▽

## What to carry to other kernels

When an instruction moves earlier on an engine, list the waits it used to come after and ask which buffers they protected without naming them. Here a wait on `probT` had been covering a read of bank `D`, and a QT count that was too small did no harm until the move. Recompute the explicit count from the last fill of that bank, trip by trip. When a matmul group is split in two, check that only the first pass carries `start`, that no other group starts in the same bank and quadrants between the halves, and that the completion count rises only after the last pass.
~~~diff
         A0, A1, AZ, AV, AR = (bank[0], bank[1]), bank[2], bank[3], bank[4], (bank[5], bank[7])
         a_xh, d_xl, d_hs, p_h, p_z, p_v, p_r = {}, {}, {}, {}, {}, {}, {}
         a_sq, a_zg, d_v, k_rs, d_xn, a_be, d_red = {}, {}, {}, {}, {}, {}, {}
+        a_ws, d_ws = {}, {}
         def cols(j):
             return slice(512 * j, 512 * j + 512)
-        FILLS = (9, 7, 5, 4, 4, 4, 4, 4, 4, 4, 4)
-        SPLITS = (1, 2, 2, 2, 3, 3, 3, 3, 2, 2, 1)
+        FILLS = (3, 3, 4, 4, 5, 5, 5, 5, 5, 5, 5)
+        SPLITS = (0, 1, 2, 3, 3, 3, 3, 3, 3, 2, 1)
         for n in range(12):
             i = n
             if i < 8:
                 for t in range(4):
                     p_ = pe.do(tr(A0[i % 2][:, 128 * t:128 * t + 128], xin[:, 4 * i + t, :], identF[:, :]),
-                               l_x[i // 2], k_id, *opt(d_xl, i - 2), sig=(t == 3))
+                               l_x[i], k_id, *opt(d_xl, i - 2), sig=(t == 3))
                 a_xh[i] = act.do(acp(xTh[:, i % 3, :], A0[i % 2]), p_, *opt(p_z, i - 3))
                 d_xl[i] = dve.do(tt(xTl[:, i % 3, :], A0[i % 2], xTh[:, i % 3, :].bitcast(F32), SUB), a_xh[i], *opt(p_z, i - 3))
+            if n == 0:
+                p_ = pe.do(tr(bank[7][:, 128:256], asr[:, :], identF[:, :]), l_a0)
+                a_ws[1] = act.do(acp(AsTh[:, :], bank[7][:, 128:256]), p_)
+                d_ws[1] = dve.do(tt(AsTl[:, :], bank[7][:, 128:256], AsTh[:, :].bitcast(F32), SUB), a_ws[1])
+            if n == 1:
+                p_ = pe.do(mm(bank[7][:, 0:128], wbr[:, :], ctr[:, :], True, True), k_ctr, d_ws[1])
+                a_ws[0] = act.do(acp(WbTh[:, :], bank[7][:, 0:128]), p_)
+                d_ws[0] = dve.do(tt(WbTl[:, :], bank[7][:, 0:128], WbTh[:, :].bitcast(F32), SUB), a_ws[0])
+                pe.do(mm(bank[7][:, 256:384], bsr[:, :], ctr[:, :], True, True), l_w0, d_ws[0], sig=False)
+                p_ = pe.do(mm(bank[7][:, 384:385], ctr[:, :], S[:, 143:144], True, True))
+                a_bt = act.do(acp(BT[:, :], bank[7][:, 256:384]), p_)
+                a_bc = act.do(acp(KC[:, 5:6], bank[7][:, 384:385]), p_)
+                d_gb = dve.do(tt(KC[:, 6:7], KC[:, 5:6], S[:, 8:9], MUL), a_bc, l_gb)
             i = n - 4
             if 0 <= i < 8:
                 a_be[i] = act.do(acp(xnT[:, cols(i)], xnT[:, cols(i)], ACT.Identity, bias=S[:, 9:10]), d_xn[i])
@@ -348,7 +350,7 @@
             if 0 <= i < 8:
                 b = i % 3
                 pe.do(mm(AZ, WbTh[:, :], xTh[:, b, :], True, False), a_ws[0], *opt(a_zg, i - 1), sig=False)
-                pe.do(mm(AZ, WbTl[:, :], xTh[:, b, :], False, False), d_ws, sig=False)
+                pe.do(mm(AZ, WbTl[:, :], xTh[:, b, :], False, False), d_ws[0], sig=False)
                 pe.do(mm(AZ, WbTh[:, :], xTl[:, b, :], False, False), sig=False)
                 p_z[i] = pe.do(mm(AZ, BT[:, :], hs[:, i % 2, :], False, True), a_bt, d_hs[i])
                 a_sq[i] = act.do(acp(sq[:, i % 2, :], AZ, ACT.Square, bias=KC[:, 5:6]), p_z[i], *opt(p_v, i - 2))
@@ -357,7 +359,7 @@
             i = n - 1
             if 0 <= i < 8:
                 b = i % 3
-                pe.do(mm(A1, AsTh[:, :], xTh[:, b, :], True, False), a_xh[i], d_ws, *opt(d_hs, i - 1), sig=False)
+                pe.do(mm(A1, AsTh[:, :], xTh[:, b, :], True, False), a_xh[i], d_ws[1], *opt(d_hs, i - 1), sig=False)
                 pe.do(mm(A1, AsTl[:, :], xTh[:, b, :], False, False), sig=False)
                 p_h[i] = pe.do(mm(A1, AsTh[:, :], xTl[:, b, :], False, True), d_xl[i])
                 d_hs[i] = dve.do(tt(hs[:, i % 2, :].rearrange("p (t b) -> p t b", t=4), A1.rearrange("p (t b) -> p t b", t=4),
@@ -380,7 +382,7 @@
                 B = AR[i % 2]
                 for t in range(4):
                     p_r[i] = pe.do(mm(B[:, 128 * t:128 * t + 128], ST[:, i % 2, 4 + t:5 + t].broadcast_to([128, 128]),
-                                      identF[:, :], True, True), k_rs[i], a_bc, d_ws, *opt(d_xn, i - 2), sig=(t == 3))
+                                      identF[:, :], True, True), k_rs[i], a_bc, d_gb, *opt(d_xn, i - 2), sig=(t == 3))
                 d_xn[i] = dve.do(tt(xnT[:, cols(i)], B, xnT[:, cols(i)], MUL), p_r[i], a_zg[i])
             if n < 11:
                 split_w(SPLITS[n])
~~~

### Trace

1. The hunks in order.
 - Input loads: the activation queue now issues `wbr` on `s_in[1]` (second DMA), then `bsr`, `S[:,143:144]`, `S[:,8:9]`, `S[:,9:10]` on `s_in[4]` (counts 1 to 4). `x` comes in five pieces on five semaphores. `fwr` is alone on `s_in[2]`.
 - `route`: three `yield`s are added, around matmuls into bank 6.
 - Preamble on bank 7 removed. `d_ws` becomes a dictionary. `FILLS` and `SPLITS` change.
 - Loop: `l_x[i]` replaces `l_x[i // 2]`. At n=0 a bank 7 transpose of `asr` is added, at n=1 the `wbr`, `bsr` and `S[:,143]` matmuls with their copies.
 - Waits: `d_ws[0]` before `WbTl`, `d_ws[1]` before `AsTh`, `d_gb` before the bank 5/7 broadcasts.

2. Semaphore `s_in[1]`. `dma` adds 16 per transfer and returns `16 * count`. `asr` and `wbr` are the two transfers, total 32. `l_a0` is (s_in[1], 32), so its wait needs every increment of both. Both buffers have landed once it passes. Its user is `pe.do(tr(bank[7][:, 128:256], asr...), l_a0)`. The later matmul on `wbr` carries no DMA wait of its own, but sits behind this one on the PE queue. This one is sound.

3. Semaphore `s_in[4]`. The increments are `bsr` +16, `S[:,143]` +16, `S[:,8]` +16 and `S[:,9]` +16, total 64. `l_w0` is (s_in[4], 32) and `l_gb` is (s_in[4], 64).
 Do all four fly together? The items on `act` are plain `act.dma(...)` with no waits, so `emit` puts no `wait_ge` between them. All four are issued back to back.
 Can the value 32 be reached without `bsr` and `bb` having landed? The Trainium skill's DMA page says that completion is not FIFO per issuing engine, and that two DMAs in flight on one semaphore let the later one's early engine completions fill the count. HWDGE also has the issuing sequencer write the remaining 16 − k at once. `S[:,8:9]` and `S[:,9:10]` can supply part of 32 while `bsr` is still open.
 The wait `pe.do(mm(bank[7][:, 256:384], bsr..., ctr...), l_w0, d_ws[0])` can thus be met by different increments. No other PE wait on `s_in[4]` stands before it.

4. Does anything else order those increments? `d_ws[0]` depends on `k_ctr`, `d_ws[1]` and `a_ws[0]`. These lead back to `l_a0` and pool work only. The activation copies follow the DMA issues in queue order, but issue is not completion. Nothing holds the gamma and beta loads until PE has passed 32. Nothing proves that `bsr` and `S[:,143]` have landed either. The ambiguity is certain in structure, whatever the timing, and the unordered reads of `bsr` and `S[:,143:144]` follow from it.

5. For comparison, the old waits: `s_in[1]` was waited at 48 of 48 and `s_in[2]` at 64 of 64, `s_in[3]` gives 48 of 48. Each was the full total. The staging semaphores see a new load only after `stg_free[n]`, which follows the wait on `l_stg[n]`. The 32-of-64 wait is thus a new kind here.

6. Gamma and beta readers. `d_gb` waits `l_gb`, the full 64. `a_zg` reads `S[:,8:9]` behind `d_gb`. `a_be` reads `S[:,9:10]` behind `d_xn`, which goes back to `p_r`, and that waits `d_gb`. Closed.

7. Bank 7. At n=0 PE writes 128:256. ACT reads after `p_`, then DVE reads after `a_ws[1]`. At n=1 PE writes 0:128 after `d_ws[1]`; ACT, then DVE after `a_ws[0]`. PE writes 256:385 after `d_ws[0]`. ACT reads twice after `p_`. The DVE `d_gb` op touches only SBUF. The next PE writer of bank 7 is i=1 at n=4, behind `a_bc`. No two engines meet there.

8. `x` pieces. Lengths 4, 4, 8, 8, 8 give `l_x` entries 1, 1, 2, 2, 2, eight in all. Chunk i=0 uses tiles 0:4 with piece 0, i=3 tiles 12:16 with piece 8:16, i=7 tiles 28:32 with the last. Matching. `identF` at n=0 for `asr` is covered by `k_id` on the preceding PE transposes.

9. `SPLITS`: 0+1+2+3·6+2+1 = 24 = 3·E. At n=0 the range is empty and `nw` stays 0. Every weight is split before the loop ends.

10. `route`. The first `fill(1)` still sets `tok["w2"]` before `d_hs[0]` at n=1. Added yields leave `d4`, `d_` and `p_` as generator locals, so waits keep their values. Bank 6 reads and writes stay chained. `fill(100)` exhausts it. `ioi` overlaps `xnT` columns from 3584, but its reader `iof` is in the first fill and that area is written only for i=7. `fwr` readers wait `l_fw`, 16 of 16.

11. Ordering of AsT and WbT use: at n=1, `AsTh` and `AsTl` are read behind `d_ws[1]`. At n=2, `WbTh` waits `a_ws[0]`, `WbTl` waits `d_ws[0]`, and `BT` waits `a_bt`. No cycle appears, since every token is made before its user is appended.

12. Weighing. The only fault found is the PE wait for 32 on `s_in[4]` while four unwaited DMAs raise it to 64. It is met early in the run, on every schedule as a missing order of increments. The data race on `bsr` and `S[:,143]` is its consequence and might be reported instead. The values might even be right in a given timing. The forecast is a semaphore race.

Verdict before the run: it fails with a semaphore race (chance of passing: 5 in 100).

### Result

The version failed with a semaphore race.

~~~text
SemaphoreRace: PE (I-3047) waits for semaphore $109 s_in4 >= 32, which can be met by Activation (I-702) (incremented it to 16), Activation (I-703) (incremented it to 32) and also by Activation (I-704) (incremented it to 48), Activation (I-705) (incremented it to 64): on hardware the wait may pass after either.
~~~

△

Copy all the lines from the data above that hold the word "pieces".

 - Input loads: the activation queue now issues `wbr` on `s_in[1]` (second DMA), then `bsr`, `S[:,143:144]`, `S[:,8:9]`, `S[:,9:10]` on `s_in[4]` (counts 1 to 4). `x` comes in five pieces on five semaphores. `fwr` is alone on `s_in[2]`.
8. `x` pieces. Lengths 4, 4, 8, 8, 8 give `l_x` entries 1, 1, 2, 2, 2, eight in all. Chunk i=0 uses tiles 0:4 with piece 0, i=3 tiles 12:16 with piece 8:16, i=7 tiles 28:32 with the last. Matching. `identF` at n=0 for `asr` is covered by `k_id` on the preceding PE transposes.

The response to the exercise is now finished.